Diário da Região
ARTIGO

Sou religioso. E daí?

Não há Deus no coração de quem usa a religião para atacar o próximo

por Carlos Fett
Publicado há 14 horasAtualizado há 11 horas
Diário da Região
Galeria
Diário da Região
Ouvir matéria

“É melhor ser ateu do que cristão hipócrita...”. Papa Francisco

A frase do início do artigo foi dita por um Papa. Porém, serve para quaisquer líderes religiosos ou frequentadores de igrejas e templos. Sejam católicos, evangélicos ou espíritas.

Pois se trata de uma crítica àqueles que dizem ser religiosos, cristãos, mas exploram empregados, fazem negócios desonestos, são preconceituosos ou vivem uma vida dupla, com atitudes que contradizem o Evangelho que dizem seguir, batendo no peito com orgulho.

Por isso, segundo o comentário do Papa, um ateu que age com integridade e humanidade é preferível a um cristão que, embora vá à igreja, vive com ódio ou desrespeito. A mensagem não é um convite ao ateísmo, mas um apelo para que a fé seja vivida de forma autêntica, com amor e serviço, e não como uma máscara ou mera ostentação de rituais.
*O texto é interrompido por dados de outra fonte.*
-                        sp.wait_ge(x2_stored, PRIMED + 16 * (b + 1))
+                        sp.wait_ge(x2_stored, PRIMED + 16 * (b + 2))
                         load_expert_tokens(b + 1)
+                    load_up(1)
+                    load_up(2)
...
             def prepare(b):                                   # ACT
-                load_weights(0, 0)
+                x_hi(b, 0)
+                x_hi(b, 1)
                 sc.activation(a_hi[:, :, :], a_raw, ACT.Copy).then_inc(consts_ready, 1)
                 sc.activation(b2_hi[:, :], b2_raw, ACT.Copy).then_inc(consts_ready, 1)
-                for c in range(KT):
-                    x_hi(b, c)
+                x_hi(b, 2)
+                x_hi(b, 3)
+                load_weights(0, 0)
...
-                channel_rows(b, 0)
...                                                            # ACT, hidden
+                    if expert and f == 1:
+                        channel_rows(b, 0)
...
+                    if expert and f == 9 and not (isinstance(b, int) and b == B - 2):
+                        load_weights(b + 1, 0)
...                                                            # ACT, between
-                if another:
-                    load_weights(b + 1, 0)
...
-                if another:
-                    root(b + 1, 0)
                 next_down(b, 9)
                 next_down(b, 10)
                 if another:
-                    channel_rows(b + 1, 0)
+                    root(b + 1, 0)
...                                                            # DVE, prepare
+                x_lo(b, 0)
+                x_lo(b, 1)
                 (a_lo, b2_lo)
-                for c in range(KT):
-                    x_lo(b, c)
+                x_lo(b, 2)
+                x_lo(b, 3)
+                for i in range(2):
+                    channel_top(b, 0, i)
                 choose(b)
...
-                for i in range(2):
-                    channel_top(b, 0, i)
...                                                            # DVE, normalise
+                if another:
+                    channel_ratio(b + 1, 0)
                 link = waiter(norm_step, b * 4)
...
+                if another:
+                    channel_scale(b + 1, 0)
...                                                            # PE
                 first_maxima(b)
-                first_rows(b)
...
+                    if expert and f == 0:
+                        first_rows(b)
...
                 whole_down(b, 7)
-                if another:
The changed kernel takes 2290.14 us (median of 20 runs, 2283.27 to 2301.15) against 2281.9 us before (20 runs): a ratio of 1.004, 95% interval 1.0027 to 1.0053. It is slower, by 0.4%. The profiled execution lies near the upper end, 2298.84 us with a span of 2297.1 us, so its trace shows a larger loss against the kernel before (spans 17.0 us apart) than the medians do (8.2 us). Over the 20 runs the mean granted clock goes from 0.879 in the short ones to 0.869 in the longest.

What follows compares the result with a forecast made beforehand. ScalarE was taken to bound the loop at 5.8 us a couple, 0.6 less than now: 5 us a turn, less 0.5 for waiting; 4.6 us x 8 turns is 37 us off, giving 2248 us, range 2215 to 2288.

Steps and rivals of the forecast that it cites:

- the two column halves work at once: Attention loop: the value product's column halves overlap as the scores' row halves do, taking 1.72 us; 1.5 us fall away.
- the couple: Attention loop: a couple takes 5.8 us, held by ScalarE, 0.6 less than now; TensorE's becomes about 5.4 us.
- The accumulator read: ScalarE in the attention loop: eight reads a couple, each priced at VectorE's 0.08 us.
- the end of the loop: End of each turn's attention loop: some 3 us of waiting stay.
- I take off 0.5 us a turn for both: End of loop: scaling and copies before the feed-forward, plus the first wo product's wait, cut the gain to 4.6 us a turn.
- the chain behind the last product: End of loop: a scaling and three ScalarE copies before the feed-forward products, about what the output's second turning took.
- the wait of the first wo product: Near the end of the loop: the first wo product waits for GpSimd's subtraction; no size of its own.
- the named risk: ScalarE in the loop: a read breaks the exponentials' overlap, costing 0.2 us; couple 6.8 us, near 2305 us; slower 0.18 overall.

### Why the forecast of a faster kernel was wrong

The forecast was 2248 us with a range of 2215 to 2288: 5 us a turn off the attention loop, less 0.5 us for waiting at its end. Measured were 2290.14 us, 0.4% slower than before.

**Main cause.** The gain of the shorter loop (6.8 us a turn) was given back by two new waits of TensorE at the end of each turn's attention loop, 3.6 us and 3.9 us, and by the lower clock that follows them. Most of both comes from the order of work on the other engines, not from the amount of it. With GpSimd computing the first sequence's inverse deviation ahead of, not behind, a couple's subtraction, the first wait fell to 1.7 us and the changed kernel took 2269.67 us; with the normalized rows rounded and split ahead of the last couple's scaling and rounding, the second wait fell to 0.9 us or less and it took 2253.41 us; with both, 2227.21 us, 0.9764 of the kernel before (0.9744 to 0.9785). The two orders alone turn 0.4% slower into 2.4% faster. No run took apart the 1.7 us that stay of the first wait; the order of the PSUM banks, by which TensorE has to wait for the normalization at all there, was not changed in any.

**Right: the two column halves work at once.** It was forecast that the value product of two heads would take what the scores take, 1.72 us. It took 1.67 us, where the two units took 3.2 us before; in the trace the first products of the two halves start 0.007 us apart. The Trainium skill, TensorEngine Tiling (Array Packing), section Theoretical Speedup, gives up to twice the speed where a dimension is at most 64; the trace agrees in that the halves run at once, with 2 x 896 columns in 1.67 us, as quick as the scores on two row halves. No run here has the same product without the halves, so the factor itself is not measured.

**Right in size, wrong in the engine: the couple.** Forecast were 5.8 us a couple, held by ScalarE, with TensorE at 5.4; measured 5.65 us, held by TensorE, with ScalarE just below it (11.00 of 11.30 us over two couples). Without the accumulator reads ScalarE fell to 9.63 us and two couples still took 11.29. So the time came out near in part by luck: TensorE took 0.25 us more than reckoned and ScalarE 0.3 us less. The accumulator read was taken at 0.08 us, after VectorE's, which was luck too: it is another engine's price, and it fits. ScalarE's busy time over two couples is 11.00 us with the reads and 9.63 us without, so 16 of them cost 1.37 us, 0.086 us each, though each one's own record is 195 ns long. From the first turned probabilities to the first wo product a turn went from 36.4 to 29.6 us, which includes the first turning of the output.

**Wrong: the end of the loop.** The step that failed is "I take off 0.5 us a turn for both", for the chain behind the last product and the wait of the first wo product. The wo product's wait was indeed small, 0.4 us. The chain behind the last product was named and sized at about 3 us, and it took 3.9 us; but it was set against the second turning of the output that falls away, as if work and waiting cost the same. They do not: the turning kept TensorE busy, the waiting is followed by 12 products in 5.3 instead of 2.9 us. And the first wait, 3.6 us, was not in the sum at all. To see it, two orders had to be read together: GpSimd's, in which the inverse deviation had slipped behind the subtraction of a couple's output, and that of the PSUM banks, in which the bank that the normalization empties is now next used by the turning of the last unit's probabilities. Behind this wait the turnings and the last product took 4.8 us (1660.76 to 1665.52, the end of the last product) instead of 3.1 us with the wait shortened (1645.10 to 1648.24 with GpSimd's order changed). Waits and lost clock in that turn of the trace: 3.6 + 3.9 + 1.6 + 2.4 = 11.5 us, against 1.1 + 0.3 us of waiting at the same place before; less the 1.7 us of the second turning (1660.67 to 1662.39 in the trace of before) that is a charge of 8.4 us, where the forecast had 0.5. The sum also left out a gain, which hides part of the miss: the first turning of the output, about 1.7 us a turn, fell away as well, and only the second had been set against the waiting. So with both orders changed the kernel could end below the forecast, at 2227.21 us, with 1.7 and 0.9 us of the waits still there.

Dizer “vou à igreja” ou "sou religioso", tornou-se, para muitas pessoas, um selo automático de virtude. Como se a simples frequência a um templo fosse suficiente para garantir caráter, bondade e retidão moral. Mas a pergunta que precisa ser feita é direta e incômoda: e daí? O que muda, de fato, quando alguém se identifica como seguidor de uma religião, que vai à igreja, mas continua sendo preconceituoso, desleal, desonesto e indiferente à dor do outro?

Ir à igreja, por si só, não transforma ninguém. Bancos, paredes e rituais não têm poder mágico de alterar comportamentos. A fé que não se traduz em atitudes é apenas discurso. De que adianta cantar louvores se, fora dali, a pessoa humilha, discrimina, mente, explora e julga? De que vale levantar as mãos em oração e, logo depois, fechar os olhos para a injustiça ou justificar o ódio em nome de crenças religiosas?

A espiritualidade autêntica começa no caráter. Ela se manifesta na forma como alguém trata quem pensa diferente, quem tem menos poder, quem erra. Não existe coerência em defender valores religiosos e, ao mesmo tempo, sustentar racismo, machismo, homofobia ou qualquer outro tipo de preconceito. Não há fé verdadeira onde falta empatia. Não há Deus no coração de quem usa a religião para se sentir superior ou para atacar o próximo.

Muitos transformaram a ida à igreja em um álibi moral: “eu vou, logo estou certo”. Isso é perigoso. A religião passa a ser usada como escudo para evitar a autocrítica e como arma para julgar os outros. Mas nenhuma tradição espiritual séria ensina isso. O centro de qualquer fé deveria ser a transformação interior, a responsabilidade ética e o compromisso com o bem comum.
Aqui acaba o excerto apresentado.